In this process, the Communist International ceased to be a revolutionary academy, causing further defeats and strengthening the ruling caste in Russia. Throughout this period, Leon Trotsky, who led the Russian Revolution alongside Lenin, kept the flame of genuine Marxism alive. His work to preserve the lessons of the Russian Revolution culminated in the 1938 founding of the Fourth International.
In preparation for the founding congress of the Fourth International, Trotsky distilled the essence of Bolshevism and the best lessons of the Communist International—to transmit them to a new generation of revolutionaries—in a manifesto: The Death Agony of Capital and the Tasks of the Fourth International, better known simply as The Transitional Program.
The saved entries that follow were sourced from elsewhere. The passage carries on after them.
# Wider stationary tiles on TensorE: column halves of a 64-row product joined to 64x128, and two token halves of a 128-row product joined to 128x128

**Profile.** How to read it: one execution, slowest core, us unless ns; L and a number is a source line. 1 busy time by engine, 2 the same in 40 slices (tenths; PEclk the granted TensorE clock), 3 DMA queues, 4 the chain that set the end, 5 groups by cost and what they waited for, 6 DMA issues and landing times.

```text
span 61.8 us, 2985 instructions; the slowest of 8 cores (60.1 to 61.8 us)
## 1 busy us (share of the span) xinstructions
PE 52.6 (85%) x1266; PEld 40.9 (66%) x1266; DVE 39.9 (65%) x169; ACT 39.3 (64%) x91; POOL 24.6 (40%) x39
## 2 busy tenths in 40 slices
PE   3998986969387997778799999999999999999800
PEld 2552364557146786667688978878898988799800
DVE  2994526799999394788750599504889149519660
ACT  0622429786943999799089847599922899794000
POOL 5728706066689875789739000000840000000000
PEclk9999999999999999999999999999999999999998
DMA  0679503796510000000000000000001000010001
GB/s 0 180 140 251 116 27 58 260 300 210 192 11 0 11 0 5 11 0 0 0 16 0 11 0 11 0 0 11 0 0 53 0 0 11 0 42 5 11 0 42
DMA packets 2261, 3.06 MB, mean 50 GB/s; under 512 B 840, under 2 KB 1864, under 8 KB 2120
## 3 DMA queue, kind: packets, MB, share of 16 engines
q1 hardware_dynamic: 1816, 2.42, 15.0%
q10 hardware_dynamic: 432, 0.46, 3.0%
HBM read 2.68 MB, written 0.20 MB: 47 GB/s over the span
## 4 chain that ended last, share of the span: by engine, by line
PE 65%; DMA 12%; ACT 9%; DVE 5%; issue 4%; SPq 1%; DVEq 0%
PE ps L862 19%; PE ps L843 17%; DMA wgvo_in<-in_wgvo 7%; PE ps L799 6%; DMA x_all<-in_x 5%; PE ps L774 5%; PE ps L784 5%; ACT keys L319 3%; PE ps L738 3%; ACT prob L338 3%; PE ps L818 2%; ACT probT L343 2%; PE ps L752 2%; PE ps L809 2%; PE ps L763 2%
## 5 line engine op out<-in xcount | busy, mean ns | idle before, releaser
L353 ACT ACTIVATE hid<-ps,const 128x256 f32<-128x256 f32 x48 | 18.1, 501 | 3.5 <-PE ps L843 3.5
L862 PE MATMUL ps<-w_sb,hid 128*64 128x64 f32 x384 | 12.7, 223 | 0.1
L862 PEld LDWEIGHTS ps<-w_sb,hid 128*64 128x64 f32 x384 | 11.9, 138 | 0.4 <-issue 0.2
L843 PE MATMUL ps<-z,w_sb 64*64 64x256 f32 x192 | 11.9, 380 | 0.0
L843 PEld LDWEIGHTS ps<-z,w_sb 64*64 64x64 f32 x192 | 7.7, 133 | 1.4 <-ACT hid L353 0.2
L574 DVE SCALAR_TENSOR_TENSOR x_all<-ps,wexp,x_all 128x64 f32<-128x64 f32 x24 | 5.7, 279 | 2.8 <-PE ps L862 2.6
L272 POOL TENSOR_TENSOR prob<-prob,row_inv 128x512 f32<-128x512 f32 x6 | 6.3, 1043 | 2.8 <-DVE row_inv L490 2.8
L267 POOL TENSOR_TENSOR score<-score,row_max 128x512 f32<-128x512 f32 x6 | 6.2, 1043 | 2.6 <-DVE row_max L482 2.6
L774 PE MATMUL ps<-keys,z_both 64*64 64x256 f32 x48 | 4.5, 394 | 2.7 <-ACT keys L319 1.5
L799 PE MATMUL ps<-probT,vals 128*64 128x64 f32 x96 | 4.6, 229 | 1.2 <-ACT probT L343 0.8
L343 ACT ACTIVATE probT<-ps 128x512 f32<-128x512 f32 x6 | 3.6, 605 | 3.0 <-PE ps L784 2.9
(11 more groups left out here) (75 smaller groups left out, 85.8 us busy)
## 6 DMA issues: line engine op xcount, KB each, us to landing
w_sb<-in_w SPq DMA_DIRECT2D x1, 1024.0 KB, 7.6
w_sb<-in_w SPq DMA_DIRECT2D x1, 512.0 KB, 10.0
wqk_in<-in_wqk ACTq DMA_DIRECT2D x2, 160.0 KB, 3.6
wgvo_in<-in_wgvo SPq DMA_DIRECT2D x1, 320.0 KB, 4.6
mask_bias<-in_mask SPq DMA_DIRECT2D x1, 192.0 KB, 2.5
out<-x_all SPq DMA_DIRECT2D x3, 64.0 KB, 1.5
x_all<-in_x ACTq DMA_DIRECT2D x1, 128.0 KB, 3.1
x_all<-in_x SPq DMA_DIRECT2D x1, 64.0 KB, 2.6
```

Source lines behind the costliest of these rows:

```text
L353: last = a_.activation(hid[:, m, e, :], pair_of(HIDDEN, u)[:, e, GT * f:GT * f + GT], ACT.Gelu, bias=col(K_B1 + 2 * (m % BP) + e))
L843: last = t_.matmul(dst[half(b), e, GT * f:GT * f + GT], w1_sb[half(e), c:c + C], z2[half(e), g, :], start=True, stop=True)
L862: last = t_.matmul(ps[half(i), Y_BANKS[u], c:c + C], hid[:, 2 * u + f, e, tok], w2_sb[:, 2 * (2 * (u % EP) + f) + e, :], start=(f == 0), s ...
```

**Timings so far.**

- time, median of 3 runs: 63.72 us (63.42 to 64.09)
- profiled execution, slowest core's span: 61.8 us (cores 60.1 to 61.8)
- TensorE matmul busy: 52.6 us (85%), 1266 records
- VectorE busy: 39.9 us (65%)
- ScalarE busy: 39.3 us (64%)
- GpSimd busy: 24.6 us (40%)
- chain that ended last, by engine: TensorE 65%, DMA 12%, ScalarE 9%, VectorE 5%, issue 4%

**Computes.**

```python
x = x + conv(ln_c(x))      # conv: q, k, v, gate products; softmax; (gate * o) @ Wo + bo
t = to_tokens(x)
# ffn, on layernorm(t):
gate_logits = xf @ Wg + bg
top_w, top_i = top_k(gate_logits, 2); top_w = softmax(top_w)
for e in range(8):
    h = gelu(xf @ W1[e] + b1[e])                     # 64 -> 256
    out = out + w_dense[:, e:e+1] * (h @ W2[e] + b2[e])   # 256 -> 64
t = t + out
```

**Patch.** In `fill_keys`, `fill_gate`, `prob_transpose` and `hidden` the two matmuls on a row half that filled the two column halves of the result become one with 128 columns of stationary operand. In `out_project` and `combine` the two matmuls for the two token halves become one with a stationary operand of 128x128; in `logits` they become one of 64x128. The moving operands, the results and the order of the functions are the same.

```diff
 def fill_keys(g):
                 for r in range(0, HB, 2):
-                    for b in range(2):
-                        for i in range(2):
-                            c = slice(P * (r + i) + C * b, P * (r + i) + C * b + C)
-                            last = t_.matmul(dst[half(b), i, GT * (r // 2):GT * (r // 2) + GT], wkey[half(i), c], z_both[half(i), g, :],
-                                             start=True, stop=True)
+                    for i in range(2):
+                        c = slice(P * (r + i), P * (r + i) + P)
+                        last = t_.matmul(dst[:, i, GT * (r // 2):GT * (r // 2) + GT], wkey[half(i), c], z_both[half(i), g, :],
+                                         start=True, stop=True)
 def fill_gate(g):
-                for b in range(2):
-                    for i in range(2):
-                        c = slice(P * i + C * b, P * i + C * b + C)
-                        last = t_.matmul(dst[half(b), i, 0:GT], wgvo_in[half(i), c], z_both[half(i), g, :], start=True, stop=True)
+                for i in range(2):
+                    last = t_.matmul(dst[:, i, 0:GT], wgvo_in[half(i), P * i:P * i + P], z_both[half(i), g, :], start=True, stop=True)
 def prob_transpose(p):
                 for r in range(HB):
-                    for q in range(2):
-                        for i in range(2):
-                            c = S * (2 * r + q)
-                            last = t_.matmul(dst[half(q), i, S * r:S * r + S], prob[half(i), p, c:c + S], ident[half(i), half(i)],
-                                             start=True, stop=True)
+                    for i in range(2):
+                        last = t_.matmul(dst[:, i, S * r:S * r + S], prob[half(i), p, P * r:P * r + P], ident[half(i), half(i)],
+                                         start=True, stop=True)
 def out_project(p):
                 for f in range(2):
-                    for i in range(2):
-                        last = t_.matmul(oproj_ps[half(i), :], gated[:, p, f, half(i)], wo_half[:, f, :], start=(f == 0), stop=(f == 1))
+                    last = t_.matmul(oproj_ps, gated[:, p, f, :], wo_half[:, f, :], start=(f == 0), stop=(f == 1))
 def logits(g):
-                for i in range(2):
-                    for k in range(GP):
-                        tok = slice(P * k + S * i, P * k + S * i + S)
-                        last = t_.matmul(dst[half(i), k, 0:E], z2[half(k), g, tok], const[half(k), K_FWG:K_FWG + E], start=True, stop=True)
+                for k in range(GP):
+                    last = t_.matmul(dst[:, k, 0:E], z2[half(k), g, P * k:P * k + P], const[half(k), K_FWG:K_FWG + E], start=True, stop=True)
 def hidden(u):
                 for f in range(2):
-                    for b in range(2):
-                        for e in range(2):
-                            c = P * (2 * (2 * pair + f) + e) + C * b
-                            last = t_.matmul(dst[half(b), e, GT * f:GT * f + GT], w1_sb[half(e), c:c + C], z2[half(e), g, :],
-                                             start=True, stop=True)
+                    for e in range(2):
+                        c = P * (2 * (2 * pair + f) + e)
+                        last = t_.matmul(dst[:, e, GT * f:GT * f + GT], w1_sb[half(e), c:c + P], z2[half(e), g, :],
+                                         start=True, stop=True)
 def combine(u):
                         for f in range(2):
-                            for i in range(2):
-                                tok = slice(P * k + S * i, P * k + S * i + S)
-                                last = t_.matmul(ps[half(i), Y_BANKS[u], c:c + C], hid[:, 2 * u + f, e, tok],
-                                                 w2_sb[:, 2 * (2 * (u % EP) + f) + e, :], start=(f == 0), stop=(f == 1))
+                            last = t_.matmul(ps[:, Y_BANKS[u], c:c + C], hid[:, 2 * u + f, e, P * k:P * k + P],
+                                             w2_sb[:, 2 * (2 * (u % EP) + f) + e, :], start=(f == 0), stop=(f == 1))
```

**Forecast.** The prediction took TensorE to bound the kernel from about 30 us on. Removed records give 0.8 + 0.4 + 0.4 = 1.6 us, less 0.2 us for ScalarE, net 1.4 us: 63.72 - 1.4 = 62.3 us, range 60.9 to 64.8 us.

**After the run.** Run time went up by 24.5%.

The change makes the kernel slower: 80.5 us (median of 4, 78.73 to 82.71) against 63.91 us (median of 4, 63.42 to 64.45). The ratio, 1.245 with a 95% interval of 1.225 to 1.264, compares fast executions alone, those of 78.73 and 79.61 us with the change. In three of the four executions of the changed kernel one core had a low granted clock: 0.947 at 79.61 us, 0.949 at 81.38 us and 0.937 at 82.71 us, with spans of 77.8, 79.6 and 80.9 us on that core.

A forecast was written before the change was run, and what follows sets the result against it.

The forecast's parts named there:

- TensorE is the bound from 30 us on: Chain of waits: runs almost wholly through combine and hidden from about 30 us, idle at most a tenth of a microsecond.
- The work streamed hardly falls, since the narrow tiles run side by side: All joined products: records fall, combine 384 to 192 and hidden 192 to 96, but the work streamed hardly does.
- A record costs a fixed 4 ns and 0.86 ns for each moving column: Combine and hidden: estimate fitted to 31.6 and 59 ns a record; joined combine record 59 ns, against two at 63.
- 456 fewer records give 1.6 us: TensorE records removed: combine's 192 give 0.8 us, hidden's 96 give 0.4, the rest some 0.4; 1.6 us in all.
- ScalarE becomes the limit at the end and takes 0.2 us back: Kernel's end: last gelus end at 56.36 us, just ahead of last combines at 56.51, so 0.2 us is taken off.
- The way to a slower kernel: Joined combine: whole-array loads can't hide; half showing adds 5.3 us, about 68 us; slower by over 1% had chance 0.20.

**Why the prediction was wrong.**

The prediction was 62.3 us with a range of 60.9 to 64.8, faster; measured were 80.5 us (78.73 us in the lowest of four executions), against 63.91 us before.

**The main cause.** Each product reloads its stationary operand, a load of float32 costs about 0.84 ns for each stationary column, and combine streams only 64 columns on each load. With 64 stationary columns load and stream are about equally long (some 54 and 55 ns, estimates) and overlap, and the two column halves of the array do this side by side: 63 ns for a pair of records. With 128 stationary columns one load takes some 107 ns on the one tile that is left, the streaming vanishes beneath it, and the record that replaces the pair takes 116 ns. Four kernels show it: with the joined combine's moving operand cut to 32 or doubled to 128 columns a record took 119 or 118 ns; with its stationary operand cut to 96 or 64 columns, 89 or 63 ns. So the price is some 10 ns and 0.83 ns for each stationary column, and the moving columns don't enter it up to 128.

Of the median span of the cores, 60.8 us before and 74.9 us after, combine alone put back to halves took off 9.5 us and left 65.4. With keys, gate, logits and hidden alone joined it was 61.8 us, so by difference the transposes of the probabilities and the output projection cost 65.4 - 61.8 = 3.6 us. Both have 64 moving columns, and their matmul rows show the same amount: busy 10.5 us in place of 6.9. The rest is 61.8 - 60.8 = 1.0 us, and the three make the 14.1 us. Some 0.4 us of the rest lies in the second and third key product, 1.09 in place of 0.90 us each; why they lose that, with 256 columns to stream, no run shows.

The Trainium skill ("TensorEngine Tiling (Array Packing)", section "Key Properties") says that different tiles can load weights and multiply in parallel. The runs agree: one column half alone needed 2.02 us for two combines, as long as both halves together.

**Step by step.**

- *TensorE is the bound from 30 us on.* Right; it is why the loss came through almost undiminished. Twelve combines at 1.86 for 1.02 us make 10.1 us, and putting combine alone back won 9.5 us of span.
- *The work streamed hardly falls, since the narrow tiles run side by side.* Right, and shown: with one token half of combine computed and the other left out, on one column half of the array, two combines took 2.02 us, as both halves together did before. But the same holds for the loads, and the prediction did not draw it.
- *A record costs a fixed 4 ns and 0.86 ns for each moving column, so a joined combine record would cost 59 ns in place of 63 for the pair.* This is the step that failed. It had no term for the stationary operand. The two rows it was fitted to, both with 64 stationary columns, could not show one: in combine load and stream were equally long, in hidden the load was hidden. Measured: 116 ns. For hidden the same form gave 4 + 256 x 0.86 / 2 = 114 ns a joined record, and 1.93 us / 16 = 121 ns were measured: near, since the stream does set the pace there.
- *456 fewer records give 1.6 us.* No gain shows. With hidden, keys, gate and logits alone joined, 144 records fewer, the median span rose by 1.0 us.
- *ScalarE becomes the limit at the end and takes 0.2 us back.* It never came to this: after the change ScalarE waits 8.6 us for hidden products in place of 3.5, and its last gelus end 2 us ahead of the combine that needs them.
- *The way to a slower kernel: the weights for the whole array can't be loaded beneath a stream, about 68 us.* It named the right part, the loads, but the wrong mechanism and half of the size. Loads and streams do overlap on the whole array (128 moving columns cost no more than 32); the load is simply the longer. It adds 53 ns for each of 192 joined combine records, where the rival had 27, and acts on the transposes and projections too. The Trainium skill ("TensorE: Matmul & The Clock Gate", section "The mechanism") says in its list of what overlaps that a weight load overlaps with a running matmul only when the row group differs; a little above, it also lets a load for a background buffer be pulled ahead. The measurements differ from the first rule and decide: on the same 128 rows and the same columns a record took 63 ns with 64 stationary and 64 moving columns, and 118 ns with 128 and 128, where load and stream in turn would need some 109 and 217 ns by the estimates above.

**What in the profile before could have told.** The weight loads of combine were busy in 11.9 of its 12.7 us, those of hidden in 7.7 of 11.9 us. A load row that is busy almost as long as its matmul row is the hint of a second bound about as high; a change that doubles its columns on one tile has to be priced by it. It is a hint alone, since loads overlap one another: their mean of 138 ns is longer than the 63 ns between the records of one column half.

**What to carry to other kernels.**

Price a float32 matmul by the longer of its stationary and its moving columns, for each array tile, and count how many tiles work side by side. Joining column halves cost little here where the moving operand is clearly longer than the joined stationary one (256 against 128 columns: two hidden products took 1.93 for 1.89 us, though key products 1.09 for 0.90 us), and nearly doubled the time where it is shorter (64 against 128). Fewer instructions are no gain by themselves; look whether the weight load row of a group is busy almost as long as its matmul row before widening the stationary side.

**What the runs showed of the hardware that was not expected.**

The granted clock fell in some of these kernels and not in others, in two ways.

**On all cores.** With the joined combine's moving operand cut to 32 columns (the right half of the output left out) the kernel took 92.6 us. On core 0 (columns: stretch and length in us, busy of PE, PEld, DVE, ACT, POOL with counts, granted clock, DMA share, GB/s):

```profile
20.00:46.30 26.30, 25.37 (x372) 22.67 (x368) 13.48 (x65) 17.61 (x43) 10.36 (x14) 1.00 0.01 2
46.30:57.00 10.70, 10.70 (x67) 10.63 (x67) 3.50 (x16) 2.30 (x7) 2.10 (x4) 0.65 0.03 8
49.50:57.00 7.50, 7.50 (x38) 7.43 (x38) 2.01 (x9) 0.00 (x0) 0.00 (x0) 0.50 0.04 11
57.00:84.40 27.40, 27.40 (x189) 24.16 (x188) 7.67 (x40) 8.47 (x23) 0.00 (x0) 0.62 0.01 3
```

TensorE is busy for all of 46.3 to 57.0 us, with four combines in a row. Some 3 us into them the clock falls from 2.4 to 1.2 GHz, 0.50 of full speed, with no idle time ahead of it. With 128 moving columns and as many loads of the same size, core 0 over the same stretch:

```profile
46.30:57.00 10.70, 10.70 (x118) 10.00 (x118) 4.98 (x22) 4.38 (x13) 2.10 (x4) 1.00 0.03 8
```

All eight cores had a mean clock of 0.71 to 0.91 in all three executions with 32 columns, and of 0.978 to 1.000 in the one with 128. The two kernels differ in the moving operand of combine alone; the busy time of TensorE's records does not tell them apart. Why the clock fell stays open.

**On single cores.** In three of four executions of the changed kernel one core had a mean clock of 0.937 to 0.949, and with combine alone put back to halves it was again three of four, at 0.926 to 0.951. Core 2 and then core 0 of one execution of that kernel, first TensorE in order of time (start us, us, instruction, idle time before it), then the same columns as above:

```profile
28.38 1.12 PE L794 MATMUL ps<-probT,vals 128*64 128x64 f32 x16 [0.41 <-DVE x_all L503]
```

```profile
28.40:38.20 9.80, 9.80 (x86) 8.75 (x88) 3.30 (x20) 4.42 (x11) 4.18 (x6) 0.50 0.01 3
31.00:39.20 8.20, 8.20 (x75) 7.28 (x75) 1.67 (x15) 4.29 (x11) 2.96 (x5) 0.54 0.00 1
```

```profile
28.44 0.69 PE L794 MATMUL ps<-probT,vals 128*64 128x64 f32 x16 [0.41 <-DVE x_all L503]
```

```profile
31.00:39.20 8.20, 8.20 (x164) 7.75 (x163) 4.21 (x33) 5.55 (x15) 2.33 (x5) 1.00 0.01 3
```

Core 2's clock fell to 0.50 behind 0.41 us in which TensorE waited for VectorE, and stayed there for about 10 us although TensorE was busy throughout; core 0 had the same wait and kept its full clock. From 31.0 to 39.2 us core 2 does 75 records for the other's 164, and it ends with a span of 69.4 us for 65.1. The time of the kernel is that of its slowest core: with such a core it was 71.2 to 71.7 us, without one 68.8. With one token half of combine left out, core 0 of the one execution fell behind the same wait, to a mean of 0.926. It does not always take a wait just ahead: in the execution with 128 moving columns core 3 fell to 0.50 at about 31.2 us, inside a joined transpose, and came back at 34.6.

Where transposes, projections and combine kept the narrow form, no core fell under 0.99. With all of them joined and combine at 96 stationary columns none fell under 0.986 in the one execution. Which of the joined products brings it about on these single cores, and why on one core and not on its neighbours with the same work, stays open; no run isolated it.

To this day, it remains a masterpiece of Marxist strategy and tactics.
Then as now, reformists took the wrong lesson from defeats, making excuses for why revolution is impossible: the working class is not ready to rule, they’re too backwards, or capitalism is too powerful. Yet capitalism was in the midst of a historic crisis—the Great Depression—and was increasingly unable to afford the luxury of bourgeois “democracy.” The whole world was hurtling toward another world war. The Transitional Program summarizes the situation:
The objective prerequisites for the proletarian revolution have not only “ripened”; they have begun to get somewhat rotten. Without a socialist revolution, in the next historical period at that, a catastrophe threatens the whole culture of mankind. The turn is now to the proletariat, i.e., chiefly to its revolutionary vanguard. The historical crisis of mankind is reduced to the crisis of the revolutionary leadership.
These lines still accurately describe the fundamental problem facing the working class today, although there is one important difference. We are not facing mass counterrevolution after a historic defeat of the working-class movement internationally. On the contrary, the giant of the American working class is fresh for the battles ahead. What is missing is a fighting party to bind them together and give voice to express their revolutionary aspirations—this is the mission of the RCA.

Trotsky distilled the essence of Bolshevism and the best lessons of the Communist International and transmitted them to a new generation of revolutionaries. / Image: public domain
The role of the revolutionary program
The revolutionary party is not just an amalgamation of individuals, or funds, or offices—it is, above all, the ideas, methods, and perspectives of Marxism. All of this is summed up in the program that the party fights for. From the beginnings of the American socialist movement, debates have raged about whether the program should include “the whole litter of bourgeois reforms” or if it should exclusively recognize the principle of socialist revolution.
Counterposing the two like this often had tragicomic results, like this leaflet distributed to striking NYC transit workers 100 years ago:
Get ready for armed revolution to overthrow the Capitalist Government and create a Workers Government—as your brothers did in Russia. Stop asking merely for a little more wages. (Quoted in Roots of American Communism by Theodore Draper)
For Marxists, the question is not simply a black-and-white choice between “reforms or revolution.” Through the struggle for reforms, the working class becomes conscious of its collective strength and its role in society. The struggle for reforms is in fact a necessary part of the preparation for the socialist revolution. Reformism, on the other hand, accepts the limitations of capitalism, acting as a brake on the movement. The idea that capitalism is inviolable is what really lies behind the pressure to “be realistic” and fight for immediate, “practical” demands.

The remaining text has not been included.